How to search phrase queries in inverted index str

2019-03-30 15:18发布

问题:

If we want to search a query like this "t1 t2 t3" (t1,t2 ,t3 must be queued) in an inverted index structure , which ways should we do ?

1-First we search the "t1" term and find all documents that contains "t1" , then do this work for "t2" and then "t3" . Then find documents that positions of "t1" , "t2" and "t3" are next to each other .

2-First we search the "t1" term and find all documents that contains "t1" , then in all documents that we found , we search the "t2" and next , in the result of this , we find documents that contains "t3" .

I have a full inverted index . I want to know which ways above is optimized , (1) or (2) ?

thanks a lot.

回答1:

As the wikipedia entry well explains,

There are two main variants of inverted indexes: A record level inverted index (or inverted file index or just inverted file) contains a list of references to documents for each word. A word level inverted index (or full inverted index or inverted list) additionally contains the positions of each word within a document. The latter form offers more functionality (like phrase searches), but needs more time and space to be created.

Since you don't tell us which variant you have, we can't really answer your question precisely, but thinking about each possibility will help.

To open and search documents is typically a costly operation, unless your documents are unusually small, so you want to minimize that -- and option (2) doesn't really minimize it.
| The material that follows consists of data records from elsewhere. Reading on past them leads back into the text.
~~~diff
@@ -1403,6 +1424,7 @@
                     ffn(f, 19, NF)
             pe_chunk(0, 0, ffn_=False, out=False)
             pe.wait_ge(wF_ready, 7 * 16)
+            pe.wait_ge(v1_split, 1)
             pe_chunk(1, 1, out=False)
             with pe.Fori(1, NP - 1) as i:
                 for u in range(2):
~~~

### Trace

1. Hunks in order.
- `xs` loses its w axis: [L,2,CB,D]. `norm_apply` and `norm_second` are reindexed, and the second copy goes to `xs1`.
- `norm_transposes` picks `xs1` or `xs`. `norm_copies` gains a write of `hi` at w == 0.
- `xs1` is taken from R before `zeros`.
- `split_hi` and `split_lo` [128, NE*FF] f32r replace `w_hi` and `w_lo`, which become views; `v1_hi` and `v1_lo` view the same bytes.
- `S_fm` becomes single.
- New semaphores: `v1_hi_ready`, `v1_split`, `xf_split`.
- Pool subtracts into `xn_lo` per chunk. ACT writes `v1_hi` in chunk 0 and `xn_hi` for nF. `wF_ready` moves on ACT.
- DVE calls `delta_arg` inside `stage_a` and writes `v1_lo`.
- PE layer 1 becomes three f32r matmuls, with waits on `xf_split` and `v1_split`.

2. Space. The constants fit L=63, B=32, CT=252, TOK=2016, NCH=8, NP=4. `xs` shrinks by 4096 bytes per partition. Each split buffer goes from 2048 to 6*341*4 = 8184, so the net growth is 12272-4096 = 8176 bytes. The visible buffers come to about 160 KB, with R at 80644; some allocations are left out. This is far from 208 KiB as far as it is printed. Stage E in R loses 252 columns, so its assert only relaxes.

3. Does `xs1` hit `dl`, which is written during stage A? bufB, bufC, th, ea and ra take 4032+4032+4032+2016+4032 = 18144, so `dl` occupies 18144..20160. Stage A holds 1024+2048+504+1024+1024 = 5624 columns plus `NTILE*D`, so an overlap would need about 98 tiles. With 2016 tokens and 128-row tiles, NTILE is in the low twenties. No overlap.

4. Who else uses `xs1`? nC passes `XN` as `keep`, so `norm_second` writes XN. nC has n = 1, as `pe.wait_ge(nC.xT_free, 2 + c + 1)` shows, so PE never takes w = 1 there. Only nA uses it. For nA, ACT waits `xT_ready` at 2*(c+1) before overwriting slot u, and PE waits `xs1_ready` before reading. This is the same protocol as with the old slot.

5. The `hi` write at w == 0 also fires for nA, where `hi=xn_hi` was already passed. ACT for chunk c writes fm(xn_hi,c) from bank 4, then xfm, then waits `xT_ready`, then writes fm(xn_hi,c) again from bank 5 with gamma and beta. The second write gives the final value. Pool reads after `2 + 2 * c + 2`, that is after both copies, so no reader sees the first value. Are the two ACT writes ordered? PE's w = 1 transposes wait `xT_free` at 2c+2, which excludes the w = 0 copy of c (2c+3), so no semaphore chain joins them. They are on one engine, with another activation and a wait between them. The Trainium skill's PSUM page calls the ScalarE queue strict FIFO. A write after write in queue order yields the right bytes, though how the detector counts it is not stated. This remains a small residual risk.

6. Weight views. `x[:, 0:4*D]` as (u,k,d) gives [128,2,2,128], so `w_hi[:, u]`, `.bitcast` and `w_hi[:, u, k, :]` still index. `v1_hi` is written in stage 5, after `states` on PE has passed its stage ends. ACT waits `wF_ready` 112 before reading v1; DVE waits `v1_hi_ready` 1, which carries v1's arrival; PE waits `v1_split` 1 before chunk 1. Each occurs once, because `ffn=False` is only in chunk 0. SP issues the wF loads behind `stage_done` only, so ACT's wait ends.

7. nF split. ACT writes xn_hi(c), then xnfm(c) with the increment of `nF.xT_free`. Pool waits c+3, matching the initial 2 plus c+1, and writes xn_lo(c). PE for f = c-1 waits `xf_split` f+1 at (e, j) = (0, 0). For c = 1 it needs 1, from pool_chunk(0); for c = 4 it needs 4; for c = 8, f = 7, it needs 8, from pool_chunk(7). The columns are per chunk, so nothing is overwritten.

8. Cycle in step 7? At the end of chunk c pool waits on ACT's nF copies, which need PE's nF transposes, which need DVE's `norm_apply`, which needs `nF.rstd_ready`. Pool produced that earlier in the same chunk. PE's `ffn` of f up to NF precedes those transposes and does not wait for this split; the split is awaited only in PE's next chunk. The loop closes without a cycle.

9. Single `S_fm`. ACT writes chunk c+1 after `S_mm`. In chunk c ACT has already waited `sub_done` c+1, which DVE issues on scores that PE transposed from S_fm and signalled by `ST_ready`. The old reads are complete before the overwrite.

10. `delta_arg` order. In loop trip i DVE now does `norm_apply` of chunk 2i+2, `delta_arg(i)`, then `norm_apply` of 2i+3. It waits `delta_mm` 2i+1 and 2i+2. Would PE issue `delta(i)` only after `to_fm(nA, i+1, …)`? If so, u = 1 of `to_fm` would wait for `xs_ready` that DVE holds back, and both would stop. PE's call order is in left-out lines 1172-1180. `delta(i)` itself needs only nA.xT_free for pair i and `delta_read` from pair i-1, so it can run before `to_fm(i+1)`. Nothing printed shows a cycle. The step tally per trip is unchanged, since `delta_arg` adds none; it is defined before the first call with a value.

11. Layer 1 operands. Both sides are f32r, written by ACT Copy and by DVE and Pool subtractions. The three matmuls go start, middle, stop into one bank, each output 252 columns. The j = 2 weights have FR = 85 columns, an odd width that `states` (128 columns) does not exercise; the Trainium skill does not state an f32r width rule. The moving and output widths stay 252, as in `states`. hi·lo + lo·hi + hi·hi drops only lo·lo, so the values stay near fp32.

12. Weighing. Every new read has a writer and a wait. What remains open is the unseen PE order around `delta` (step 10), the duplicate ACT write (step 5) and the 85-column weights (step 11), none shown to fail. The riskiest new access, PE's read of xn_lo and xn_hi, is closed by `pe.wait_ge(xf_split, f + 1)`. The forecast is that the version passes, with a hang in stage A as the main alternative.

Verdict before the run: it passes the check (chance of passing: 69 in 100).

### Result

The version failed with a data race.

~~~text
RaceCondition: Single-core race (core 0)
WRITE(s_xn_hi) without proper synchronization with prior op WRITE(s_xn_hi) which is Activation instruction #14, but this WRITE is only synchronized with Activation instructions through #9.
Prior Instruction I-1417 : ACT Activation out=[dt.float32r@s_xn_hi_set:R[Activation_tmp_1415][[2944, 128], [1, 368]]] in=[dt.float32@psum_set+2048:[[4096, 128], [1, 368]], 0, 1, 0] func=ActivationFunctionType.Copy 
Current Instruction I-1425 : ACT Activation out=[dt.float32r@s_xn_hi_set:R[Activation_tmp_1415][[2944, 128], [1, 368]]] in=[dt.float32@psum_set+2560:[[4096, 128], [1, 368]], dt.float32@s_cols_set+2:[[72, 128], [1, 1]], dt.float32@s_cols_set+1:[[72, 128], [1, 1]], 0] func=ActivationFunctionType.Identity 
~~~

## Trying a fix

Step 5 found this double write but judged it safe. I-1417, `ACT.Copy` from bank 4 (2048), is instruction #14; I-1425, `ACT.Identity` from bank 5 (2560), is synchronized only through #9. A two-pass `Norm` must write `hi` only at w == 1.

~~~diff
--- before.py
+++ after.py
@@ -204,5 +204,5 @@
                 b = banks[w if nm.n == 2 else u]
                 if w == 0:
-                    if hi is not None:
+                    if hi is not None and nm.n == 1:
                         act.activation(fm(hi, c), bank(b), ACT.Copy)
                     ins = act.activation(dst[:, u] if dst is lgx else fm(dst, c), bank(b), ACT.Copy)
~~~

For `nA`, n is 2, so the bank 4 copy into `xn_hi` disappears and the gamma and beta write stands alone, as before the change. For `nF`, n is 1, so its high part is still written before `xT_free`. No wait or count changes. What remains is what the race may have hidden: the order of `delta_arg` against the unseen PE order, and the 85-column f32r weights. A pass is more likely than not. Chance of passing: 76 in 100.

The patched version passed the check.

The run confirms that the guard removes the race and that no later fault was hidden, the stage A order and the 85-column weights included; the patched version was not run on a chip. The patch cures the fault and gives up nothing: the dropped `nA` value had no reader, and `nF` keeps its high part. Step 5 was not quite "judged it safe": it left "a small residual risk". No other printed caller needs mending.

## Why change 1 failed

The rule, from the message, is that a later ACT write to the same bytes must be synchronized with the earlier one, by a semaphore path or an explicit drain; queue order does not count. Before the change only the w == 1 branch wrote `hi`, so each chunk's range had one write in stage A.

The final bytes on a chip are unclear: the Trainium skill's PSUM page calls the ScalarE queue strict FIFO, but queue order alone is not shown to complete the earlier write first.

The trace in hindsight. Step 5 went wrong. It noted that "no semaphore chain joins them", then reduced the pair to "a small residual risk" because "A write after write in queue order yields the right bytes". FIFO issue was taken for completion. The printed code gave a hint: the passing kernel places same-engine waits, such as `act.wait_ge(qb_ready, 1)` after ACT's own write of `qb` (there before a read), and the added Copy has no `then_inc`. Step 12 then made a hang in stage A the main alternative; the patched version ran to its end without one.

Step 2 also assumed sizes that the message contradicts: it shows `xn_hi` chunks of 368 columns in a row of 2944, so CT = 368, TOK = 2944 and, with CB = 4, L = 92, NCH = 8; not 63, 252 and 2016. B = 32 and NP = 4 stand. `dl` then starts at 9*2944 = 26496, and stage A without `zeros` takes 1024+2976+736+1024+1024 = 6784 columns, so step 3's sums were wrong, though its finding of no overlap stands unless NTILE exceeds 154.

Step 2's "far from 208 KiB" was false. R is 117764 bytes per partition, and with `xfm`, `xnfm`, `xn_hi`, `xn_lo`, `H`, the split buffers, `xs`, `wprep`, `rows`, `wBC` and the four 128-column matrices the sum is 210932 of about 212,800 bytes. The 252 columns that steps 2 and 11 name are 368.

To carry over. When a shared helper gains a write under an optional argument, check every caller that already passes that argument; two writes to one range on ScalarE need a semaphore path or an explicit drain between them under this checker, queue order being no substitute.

If you have an inverted list, with option (1) you won't even need to open any document; if you only have an inverted file, you'll inevitably need to open documents and scan them (since you otherwise lack information to confirm word adjacency) -- but at least with option (1) you minimize the number of documents you have to open and scan (only those in the intersection of the lists of documents containing each word).

So, in either case, option (1) is more promising (unless your documents are peculiarly small).